Supplied records:
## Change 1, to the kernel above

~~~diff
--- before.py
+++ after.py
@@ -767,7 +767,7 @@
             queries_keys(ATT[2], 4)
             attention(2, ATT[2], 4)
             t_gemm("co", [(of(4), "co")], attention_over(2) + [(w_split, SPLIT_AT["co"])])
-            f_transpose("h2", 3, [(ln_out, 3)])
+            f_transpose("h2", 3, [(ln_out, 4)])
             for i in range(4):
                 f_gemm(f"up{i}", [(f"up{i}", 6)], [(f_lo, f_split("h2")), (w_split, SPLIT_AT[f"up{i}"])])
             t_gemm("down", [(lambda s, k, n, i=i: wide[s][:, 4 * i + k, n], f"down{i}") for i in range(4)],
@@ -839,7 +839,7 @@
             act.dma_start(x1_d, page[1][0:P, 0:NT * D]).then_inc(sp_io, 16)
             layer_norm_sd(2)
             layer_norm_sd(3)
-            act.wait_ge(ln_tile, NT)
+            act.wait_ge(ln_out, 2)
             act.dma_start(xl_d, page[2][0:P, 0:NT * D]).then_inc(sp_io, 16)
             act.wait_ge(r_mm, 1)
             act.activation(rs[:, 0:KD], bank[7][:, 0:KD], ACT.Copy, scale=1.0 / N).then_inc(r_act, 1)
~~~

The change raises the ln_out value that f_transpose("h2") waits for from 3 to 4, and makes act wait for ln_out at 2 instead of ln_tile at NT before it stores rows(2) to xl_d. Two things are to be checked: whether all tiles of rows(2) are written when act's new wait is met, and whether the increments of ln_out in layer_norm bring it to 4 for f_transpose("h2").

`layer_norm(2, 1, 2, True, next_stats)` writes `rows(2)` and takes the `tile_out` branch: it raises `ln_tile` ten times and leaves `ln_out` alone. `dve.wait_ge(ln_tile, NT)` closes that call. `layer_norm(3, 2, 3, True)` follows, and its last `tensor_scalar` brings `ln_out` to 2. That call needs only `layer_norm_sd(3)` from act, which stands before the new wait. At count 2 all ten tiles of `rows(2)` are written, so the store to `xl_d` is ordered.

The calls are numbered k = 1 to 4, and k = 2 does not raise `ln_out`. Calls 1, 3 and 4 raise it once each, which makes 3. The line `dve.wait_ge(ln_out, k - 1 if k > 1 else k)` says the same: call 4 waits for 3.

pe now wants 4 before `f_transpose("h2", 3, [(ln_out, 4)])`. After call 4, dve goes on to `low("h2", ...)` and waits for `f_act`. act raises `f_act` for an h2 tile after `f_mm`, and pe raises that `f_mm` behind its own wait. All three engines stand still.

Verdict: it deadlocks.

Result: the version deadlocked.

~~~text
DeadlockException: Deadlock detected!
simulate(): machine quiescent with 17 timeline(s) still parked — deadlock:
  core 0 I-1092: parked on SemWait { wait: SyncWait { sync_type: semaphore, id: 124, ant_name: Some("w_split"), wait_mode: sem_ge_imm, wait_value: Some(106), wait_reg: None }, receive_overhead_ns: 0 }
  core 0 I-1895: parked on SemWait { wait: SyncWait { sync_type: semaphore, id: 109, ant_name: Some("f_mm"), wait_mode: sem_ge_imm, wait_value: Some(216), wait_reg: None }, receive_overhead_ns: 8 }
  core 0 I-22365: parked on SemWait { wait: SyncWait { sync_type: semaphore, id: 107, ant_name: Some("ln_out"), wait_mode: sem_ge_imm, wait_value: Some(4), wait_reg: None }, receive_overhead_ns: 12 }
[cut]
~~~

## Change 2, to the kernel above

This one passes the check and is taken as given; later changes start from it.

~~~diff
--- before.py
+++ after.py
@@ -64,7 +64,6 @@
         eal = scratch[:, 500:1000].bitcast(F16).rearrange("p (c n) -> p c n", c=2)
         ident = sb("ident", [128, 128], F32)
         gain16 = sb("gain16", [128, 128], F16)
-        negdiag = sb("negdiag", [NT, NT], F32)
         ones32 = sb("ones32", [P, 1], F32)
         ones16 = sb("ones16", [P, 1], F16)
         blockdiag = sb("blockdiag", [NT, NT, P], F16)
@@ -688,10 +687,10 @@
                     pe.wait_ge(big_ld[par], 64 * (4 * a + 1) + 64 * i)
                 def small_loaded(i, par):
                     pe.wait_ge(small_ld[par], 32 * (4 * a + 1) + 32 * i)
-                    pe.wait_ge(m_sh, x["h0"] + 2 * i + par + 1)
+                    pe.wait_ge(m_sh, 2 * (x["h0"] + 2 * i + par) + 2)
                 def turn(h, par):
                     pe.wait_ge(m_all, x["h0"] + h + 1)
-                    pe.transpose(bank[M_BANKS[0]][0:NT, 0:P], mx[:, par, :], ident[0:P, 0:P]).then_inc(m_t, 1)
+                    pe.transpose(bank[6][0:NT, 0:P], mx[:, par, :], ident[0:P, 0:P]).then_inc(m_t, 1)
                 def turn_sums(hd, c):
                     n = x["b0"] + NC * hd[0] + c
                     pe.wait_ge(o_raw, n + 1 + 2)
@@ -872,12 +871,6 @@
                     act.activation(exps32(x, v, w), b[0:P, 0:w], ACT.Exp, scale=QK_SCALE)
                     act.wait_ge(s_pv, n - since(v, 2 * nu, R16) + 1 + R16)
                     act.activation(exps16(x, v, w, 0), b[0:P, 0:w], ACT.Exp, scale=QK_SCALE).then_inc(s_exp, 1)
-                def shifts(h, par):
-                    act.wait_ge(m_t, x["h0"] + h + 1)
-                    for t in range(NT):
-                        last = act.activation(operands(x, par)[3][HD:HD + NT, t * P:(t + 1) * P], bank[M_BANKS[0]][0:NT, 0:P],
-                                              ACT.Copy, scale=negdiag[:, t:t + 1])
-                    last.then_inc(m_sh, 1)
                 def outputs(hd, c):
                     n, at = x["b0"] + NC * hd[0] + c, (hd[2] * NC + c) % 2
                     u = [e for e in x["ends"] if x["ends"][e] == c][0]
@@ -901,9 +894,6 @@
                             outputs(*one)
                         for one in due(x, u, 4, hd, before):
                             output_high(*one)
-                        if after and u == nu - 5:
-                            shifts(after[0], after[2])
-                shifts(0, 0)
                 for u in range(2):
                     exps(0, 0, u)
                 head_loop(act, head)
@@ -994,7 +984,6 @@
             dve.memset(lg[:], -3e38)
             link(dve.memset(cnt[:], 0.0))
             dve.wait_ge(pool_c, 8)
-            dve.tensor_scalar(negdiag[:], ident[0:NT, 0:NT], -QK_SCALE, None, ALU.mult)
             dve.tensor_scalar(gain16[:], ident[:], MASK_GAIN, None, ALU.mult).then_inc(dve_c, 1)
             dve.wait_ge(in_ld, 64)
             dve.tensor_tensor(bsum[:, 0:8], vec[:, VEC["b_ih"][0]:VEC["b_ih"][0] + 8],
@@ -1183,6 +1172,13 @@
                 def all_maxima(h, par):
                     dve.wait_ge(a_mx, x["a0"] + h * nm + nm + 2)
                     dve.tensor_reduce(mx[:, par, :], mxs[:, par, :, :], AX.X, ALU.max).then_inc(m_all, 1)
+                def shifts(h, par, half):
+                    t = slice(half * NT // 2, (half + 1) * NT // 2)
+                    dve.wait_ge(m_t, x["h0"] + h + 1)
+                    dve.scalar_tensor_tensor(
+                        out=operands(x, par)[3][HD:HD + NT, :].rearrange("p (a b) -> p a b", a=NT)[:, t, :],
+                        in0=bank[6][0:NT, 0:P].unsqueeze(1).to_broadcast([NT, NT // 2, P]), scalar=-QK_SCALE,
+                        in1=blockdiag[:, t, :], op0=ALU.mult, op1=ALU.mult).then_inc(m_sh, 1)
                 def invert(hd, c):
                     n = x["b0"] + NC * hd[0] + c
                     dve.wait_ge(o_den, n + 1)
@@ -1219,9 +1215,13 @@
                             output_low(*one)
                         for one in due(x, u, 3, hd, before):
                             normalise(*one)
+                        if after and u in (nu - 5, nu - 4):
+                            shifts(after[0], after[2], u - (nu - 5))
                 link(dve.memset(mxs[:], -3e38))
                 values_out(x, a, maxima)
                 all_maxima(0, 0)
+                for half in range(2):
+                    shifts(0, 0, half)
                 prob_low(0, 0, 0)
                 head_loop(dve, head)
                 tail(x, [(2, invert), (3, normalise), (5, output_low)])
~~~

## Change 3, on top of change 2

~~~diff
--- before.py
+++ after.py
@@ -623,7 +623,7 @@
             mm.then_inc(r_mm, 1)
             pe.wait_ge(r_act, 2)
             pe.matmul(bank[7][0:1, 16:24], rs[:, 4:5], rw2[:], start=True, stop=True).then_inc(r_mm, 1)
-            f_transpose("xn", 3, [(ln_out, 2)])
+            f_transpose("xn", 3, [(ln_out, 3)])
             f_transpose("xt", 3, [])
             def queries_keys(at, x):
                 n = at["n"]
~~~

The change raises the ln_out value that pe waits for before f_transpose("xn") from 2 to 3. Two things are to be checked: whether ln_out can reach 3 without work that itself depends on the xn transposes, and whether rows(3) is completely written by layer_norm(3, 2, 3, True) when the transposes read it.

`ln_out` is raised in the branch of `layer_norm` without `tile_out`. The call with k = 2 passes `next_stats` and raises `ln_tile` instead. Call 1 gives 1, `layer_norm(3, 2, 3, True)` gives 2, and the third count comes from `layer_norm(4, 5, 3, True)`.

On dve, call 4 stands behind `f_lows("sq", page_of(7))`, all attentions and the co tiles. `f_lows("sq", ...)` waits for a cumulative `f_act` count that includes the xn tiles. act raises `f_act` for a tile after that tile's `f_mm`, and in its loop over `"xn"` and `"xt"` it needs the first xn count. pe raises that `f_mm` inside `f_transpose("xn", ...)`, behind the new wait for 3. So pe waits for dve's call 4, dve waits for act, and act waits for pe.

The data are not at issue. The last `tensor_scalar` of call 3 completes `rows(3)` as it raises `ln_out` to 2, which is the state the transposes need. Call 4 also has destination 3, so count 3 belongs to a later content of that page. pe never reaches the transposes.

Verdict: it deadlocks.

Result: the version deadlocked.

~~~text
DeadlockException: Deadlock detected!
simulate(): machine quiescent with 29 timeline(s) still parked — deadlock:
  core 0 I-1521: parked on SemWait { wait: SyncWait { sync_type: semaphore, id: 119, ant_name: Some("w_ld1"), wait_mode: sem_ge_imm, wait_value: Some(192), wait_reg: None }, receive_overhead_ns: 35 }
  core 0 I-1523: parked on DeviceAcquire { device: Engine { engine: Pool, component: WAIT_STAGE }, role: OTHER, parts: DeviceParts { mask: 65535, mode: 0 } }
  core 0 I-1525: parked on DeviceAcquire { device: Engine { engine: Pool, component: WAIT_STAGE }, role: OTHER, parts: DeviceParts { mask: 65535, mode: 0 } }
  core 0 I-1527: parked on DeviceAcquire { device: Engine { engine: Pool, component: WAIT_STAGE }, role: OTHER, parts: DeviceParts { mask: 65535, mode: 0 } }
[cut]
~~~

What is being asked:
The answer must be the number of lines in the records where the string "whether" is found, stated alone.

Exercise answer:
2